_REQUIREMENT_: Write out only the tail of the records, beginning at the line containing "## The review in hindsight" and including the last line, exactly as written.

····················

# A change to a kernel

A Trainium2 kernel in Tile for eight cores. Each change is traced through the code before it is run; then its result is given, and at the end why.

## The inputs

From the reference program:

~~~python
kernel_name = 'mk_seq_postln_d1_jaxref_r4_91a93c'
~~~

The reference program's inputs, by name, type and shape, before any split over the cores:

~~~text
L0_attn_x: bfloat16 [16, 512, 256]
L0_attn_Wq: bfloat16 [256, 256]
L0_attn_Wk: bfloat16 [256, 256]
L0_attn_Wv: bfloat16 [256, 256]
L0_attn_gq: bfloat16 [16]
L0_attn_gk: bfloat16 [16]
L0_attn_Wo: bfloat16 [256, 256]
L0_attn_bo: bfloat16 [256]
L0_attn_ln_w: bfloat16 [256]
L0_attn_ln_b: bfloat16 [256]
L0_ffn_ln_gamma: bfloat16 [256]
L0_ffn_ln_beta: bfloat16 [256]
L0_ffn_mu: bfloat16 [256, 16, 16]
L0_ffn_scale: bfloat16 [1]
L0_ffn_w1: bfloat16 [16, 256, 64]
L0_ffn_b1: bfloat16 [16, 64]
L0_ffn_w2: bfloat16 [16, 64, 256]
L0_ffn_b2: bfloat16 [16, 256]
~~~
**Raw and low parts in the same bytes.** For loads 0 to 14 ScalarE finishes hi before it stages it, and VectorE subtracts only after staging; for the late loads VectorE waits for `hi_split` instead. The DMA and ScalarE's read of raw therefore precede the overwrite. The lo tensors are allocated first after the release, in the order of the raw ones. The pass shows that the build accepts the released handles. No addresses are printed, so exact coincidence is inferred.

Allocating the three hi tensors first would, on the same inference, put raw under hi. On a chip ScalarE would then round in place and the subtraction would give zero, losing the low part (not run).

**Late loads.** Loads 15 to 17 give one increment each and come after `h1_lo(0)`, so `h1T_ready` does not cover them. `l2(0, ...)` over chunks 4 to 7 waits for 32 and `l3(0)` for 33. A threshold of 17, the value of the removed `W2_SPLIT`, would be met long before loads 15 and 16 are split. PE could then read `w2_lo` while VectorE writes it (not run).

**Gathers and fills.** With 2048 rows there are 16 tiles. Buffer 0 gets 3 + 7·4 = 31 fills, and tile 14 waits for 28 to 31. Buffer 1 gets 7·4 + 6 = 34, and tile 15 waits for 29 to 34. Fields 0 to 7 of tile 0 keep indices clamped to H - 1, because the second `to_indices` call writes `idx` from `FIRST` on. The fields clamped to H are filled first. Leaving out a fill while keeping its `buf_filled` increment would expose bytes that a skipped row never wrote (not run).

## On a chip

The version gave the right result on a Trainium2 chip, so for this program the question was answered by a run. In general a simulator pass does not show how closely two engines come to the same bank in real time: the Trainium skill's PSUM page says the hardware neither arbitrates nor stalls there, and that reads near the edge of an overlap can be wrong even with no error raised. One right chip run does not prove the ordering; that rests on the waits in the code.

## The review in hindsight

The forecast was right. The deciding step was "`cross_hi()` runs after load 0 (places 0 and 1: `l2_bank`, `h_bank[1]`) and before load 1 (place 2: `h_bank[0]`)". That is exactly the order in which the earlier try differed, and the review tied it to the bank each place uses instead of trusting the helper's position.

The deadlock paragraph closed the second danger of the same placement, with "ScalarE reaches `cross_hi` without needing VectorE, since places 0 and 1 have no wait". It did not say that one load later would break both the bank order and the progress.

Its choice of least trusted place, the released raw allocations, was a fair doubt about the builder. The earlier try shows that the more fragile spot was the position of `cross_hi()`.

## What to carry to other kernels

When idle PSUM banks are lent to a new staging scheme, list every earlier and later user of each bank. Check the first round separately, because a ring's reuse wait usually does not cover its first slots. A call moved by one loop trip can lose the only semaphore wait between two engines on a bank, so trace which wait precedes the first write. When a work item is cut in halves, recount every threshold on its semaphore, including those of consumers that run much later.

····················

_RESPONSE TO THE TASK_:
## The review in hindsight

The forecast was right. The deciding step was "`cross_hi()` runs after load 0 (places 0 and 1: `l2_bank`, `h_bank[1]`) and before load 1 (place 2: `h_bank[0]`)". That is exactly the order in which the earlier try differed, and the review tied it to the bank each place uses instead of trusting the helper's position.

The deadlock paragraph closed the second danger of the same placement, with "ScalarE reaches `cross_hi` without needing VectorE, since places 0 and 1 have no wait". It did not say that one load later would break both the bank order and the progress.

Its choice of least trusted place, the released raw allocations, was a fair doubt about the builder. The earlier try shows that the more fragile spot was the position of `cross_hi()`.

## What to carry to other kernels

When idle PSUM banks are lent to a new staging scheme, list every earlier and later user of each bank. Check the first round separately, because a ring's reuse wait usually does not cover its first slots. A call moved by one loop trip can lose the only semaphore wait between two engines on a bank, so trace which wait precedes the first write. When a work item is cut in halves, recount every threshold on its semaphore, including those of consumers that run much later.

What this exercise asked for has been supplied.